Overview

Efficacy, Safety and CNS Exposure of G-202 (Mipsagargin) in Patients With Recurrent or Progressive Glioblastoma

Status:
Completed
Trial end date:
2017-02-01
Target enrollment:
0
Participant gender:
All
Summary
Glioblastoma (GBM) comprises about 16% of all malignancies of the nervous system and over 50% of all gliomas. Standard of care for newly-diagnosed GBM is a combination of surgical debulking followed by concurrent radiotherapy and chemotherapy with temozolomide. Efforts to improve second-line therapy in GBM have met with only marginal success and there is a large unmet medical need for new therapies. G-202 (mipsagargin) is an example of prodrug chemotherapy. It is activated by Prostate Specific Membrane Antigen (PSMA), which is expressed by some cancer cells and in the blood vessels of most solid tumors, including GBM, but not by normal cells or blood vessels in normal tissue. It is believed that activation of the prodrug G-202 will allow the drug to kill cancer cells. This study will evaluate the activity, safety and CNS exposure of G-202 in patients with recurrent or progressive GMB receiving G-202 by intravenous infusion on three consecutive days of a 28-day cycle.
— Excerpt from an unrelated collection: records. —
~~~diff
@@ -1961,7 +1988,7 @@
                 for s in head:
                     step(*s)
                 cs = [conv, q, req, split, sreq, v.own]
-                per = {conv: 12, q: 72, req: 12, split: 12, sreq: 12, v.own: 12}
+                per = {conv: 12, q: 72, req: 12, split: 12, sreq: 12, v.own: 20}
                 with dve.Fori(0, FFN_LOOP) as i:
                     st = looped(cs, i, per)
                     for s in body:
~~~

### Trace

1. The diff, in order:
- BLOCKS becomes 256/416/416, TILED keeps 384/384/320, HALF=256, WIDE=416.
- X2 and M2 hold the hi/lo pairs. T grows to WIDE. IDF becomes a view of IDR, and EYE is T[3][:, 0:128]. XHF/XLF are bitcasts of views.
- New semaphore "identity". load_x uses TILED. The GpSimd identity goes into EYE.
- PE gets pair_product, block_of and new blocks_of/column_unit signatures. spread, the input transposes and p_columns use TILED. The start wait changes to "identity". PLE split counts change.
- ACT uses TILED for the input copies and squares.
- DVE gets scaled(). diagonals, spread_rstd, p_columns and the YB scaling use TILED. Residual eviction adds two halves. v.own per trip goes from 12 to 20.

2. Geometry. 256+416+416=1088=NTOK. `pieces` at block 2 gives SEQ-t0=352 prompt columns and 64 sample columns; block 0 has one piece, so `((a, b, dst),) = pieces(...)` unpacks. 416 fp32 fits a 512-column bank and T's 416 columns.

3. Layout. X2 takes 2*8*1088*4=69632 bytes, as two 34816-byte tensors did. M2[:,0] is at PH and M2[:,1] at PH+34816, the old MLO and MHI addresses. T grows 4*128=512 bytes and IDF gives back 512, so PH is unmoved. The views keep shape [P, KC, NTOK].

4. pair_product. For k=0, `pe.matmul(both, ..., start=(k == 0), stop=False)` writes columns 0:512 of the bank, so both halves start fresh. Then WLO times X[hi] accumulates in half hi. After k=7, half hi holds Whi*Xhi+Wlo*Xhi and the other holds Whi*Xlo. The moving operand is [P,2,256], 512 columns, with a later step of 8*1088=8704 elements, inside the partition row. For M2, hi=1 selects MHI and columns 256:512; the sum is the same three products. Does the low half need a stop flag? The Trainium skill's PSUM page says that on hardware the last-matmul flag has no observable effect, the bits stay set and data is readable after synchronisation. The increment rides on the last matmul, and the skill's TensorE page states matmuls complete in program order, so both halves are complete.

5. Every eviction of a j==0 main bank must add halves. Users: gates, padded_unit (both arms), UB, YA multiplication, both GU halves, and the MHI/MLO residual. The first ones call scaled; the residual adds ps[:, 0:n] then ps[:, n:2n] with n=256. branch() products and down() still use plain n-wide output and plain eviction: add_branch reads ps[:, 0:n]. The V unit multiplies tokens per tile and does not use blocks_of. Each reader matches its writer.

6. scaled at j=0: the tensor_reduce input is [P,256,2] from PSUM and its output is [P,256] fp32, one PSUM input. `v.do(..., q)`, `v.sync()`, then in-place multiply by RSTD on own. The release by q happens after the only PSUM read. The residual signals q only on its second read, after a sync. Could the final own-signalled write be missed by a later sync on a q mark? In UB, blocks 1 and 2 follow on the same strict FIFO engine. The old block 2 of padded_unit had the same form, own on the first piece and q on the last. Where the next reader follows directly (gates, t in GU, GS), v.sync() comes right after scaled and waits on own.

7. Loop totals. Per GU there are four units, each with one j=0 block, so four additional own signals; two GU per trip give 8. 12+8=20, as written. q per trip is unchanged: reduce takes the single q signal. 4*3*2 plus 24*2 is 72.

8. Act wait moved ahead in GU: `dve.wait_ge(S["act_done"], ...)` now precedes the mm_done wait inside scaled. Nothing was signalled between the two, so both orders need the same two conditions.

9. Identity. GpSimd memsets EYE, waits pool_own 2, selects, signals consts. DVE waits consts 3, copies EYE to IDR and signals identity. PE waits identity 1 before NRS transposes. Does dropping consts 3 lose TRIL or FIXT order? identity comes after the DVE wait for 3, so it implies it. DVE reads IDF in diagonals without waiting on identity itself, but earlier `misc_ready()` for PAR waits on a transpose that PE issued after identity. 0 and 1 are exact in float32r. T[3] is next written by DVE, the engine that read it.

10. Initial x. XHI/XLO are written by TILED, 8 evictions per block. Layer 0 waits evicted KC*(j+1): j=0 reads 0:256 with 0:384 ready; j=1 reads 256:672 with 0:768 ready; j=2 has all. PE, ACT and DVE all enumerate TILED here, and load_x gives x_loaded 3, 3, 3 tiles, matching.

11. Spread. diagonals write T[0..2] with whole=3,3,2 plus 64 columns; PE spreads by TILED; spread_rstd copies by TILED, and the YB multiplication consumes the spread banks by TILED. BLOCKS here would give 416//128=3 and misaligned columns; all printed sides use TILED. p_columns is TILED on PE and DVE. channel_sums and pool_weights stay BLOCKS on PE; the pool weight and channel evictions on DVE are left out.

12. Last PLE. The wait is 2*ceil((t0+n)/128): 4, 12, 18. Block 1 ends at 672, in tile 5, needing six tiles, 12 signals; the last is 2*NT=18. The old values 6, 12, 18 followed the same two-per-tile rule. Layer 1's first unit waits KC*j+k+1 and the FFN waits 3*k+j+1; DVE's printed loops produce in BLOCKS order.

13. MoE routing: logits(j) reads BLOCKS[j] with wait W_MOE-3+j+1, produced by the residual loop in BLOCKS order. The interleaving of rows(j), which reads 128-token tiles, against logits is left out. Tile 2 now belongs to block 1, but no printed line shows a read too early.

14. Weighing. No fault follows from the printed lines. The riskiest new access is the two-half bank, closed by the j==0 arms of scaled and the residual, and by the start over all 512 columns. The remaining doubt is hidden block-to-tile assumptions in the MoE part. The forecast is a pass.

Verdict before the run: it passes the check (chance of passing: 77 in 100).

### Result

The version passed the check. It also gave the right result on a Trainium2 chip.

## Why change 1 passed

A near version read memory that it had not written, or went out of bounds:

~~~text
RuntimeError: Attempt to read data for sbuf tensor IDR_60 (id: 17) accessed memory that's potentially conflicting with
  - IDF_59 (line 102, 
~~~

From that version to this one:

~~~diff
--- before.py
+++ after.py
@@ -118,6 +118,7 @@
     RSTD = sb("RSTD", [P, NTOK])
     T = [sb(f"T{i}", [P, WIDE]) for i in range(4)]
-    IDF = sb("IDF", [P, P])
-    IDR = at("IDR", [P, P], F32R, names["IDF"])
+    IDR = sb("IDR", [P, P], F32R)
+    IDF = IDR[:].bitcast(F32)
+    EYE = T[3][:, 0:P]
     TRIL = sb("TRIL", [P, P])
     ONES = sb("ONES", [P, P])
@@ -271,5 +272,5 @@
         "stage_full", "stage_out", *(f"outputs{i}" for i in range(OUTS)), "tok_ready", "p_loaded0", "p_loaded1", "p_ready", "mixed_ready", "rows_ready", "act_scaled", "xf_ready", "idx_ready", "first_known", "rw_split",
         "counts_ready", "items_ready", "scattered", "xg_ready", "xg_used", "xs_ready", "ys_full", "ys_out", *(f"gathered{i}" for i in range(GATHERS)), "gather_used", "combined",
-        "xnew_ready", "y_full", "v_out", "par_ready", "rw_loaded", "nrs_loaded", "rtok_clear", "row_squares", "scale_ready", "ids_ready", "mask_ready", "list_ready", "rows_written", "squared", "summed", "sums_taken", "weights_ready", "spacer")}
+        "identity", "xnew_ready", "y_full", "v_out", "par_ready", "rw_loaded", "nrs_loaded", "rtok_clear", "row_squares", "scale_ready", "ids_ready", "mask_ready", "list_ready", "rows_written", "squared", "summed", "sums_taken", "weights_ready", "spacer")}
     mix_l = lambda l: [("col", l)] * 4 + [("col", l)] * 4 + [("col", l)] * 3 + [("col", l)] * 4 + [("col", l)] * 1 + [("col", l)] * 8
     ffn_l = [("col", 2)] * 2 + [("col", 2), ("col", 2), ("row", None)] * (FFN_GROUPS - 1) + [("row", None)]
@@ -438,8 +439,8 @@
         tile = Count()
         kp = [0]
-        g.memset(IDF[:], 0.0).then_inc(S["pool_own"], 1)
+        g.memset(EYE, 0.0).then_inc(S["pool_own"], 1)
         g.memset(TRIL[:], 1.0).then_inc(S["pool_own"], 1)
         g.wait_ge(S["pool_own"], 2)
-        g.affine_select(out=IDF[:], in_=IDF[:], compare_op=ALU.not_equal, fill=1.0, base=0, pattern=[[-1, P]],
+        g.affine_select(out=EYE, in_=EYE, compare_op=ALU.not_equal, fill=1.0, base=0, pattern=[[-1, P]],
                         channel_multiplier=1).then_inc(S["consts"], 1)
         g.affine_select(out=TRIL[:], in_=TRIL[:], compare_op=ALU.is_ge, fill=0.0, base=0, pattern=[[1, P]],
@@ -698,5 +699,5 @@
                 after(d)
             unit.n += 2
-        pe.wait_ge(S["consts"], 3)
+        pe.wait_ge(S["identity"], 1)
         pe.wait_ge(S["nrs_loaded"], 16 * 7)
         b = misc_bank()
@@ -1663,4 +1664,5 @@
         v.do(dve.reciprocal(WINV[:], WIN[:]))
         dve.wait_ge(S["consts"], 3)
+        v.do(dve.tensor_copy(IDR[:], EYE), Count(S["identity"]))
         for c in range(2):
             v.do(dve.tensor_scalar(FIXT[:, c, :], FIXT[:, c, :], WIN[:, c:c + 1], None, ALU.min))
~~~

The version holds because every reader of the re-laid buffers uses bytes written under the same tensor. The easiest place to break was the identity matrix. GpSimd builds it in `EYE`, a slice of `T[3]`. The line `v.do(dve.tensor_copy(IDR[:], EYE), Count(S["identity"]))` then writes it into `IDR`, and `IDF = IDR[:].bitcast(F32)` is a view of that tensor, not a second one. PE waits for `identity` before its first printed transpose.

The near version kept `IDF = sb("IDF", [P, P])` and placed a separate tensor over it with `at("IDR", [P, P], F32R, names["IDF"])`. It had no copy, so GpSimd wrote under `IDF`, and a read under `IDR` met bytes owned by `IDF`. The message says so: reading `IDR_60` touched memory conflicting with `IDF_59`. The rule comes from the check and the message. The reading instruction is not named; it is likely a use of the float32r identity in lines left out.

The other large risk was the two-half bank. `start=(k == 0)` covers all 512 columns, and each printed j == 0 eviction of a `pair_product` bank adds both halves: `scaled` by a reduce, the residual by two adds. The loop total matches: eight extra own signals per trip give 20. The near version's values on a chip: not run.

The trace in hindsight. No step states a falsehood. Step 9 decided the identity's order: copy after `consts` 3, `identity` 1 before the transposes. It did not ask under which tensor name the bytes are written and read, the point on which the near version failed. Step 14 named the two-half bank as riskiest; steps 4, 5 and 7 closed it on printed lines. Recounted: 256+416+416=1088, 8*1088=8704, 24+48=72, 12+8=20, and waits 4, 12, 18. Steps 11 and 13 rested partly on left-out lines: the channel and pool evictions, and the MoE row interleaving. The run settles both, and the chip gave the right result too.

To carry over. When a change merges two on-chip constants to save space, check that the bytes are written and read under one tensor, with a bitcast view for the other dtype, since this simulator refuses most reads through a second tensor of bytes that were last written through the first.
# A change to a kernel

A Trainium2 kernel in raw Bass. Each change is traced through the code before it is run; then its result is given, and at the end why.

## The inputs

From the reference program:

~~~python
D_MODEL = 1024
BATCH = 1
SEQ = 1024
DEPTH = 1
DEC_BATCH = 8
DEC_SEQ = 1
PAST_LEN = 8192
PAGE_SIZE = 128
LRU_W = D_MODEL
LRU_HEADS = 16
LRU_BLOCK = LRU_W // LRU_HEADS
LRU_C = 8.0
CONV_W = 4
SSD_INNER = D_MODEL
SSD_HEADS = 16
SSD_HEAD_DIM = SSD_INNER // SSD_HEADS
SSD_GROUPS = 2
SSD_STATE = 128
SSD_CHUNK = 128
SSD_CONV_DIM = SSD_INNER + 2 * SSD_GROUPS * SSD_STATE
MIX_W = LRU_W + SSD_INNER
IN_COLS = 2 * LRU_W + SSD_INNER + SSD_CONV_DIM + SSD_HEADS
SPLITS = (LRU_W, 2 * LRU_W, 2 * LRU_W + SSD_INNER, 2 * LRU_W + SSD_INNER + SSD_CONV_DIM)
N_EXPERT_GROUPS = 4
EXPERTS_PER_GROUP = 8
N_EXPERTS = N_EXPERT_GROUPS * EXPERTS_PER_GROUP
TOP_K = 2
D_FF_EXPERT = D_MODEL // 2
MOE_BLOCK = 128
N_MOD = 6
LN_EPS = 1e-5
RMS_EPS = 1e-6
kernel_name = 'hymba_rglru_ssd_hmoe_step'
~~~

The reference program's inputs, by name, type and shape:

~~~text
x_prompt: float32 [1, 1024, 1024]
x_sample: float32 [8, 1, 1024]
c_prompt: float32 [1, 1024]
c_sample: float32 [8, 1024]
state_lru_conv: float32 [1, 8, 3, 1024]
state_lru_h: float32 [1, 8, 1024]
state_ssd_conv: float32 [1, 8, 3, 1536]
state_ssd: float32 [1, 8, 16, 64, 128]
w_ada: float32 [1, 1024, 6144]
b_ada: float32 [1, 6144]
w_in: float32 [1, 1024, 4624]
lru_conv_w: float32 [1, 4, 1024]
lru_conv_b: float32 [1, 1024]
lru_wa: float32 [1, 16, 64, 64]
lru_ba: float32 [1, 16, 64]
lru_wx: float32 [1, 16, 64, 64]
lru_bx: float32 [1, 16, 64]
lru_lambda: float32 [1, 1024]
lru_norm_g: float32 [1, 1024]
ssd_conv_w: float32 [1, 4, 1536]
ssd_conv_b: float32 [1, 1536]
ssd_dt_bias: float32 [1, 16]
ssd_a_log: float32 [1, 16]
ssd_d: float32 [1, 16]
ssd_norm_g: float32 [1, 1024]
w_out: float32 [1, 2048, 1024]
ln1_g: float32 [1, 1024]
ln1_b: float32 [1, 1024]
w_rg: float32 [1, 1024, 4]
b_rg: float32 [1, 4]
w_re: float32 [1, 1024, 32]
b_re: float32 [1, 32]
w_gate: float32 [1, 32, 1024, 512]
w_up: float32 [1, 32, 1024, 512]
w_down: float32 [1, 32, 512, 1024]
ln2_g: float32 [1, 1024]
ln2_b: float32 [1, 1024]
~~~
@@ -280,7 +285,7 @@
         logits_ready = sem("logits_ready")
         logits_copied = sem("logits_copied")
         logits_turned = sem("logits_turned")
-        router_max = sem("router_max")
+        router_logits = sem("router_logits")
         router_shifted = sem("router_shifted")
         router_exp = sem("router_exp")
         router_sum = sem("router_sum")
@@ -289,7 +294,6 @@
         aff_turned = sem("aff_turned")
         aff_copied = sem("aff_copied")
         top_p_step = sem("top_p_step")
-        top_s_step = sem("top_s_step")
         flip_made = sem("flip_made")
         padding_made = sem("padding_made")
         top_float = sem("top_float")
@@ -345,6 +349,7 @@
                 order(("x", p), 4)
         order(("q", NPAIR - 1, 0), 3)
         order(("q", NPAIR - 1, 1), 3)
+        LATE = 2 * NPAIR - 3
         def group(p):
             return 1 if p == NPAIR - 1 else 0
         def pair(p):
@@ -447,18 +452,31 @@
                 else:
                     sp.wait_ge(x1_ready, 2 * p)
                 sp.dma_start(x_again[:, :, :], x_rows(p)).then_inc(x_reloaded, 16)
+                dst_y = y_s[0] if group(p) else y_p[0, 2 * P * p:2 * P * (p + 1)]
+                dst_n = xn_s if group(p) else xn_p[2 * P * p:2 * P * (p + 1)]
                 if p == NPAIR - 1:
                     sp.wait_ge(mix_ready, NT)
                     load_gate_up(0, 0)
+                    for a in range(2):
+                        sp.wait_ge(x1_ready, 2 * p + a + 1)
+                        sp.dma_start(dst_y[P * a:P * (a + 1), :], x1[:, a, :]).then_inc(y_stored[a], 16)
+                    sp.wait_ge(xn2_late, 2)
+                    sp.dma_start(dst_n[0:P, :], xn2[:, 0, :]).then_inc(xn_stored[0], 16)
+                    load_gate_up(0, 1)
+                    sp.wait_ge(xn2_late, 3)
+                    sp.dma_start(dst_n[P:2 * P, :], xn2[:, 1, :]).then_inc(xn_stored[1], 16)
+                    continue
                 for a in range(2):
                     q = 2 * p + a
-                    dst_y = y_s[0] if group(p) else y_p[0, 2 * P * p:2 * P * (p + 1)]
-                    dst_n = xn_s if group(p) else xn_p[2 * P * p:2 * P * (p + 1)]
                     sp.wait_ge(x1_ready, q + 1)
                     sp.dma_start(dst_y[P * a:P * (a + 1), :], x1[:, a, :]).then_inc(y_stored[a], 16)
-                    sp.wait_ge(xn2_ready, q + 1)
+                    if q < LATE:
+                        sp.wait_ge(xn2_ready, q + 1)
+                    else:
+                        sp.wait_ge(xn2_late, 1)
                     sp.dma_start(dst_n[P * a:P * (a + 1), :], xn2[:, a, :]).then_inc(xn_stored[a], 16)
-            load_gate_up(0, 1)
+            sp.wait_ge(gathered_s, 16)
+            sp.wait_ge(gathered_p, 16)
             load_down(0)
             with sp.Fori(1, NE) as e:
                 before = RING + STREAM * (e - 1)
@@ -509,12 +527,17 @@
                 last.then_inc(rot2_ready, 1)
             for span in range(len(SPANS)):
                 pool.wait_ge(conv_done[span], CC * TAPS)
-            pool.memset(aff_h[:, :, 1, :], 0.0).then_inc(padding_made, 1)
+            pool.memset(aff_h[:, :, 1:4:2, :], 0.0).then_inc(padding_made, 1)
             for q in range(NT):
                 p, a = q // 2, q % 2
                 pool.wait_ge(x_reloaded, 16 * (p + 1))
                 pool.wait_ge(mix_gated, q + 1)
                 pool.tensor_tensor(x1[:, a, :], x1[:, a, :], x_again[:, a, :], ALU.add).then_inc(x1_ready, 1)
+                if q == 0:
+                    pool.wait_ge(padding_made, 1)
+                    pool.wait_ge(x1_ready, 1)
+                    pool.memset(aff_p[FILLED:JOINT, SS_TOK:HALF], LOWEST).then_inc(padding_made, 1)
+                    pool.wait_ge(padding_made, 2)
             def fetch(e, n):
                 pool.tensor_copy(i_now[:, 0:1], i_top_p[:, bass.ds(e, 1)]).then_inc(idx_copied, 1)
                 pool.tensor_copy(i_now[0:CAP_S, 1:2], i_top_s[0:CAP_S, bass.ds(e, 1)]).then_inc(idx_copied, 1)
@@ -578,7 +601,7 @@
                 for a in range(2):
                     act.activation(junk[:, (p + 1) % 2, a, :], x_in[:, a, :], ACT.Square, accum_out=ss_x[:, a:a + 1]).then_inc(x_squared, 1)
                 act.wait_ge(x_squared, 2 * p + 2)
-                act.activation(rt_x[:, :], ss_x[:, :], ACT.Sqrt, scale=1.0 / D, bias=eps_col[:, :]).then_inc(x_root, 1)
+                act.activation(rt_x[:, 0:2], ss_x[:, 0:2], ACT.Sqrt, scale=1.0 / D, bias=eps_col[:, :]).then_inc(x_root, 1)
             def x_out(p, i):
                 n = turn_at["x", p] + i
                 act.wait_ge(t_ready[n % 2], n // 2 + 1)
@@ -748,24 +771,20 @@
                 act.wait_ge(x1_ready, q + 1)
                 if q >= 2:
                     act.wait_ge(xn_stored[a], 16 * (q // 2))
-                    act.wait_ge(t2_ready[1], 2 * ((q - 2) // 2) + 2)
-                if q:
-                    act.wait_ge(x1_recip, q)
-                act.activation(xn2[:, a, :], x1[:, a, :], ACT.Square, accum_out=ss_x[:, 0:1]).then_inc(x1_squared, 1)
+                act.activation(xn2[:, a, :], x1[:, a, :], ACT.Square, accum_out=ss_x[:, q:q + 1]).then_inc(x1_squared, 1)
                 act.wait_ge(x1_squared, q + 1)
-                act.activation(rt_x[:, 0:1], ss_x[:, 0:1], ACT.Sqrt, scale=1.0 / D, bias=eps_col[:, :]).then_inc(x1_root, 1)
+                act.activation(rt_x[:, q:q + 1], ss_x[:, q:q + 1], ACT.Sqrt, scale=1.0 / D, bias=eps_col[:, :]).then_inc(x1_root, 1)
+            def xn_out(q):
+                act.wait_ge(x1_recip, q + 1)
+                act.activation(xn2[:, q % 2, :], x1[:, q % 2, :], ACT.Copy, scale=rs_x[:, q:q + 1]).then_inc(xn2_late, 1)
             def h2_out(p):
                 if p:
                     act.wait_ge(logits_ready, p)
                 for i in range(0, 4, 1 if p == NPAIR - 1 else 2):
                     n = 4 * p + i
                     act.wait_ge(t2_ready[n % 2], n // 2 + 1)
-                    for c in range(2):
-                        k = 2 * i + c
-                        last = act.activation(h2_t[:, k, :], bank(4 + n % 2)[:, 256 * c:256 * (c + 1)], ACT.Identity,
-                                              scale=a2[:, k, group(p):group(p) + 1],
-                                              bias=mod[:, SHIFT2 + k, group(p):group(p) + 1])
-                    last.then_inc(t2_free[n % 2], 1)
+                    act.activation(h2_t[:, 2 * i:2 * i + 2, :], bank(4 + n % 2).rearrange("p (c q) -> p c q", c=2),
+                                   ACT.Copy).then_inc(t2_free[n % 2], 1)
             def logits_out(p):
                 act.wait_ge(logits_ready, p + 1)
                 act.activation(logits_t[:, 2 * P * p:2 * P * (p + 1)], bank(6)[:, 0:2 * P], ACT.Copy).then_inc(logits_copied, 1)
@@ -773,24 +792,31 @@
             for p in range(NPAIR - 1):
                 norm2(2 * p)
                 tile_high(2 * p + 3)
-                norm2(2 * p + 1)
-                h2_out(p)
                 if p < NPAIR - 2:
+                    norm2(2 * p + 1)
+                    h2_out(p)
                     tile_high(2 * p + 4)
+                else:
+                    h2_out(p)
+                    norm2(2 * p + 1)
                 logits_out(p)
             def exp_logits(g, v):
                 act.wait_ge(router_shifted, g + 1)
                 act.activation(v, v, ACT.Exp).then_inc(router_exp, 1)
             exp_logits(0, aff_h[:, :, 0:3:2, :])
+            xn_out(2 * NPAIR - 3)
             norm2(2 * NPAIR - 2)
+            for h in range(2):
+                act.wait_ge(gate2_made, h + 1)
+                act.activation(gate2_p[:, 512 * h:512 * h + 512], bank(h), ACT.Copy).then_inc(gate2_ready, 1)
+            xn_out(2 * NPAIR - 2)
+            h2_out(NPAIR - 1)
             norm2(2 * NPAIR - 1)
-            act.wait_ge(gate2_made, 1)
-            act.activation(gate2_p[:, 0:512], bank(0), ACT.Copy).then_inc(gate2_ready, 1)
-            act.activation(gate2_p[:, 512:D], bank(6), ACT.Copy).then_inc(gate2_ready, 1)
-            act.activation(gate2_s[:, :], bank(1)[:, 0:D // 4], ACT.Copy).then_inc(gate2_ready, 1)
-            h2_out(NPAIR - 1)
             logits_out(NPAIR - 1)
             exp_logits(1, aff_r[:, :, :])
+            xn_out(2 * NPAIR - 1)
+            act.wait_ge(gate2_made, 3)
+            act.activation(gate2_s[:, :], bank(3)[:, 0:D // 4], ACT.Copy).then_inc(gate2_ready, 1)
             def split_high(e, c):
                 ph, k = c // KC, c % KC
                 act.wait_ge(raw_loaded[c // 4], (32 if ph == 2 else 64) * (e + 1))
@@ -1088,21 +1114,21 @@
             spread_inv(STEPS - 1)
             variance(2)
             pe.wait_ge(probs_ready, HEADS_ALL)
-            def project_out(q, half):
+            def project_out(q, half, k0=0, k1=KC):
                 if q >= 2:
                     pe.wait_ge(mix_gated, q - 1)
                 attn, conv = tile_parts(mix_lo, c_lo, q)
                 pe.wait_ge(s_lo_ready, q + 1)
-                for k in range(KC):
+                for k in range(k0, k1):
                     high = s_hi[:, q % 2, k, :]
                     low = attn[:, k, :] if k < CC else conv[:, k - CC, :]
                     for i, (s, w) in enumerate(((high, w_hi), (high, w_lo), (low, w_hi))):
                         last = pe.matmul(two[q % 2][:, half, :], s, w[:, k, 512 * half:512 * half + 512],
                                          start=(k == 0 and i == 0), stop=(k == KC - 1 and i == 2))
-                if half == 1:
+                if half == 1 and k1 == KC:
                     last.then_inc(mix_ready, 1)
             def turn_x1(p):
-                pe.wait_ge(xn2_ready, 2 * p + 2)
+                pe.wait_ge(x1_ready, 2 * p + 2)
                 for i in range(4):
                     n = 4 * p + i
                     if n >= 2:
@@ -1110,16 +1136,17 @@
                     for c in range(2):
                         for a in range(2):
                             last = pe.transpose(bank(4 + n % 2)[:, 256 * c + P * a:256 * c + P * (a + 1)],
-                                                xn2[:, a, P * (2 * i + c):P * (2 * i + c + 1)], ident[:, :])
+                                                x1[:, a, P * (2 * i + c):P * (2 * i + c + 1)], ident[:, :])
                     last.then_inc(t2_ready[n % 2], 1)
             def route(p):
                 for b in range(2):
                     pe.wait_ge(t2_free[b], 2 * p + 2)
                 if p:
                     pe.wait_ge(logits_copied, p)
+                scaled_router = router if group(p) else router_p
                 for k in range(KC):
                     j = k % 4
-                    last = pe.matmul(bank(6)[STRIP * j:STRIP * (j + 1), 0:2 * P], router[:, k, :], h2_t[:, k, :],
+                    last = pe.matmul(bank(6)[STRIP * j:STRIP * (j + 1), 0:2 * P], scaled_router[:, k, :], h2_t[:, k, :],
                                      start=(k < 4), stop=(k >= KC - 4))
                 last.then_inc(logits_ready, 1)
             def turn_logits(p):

Funding Source - FDA OOPD
Phase:
Phase 2
Accepts Healthy Volunteers?
No
Details
Lead Sponsor:
GenSpera, Inc.
Criteria
Inclusion Criteria:

- Written informed consent to participate in this study

- Histological or radiological confirmation of glioblastoma

- Recurrent or progressive GBM following at least one (1), but no more than two (2)
prior regimens; one of the prior regimens must have included surgery and/or
radiotherapy

- Age > 18 years

- Karnofsky Performance Status (KPS) ≥ 60%

- Life expectancy > 2 months

- Adequate hematologic, renal and hepatic function

- Adequate coagulation profile

- Not pregnant, nursing or planning to become pregnant; willing to use contraception

Exclusion Criteria:

- Deteriorating neurological symptoms, or need for increasing doses of corticosteroids
or new onset of seizures

- Surgical resection or major surgery within 4 weeks or stereotactic biopsy within 1
week of first G-202 treatment

- Toxicity from prior therapy (excluding alopecia) that has not resolved to ≤ Grade 1
unless otherwise specified

- Investigational or cytotoxic therapy within 28 days or nitrosoureas within 42 days of
the first treatment with G-202

- Currently requiring any type of full-dose anti-coagulation treatment, systemic
administration of antibiotics or chronic administration of anti-viral agents.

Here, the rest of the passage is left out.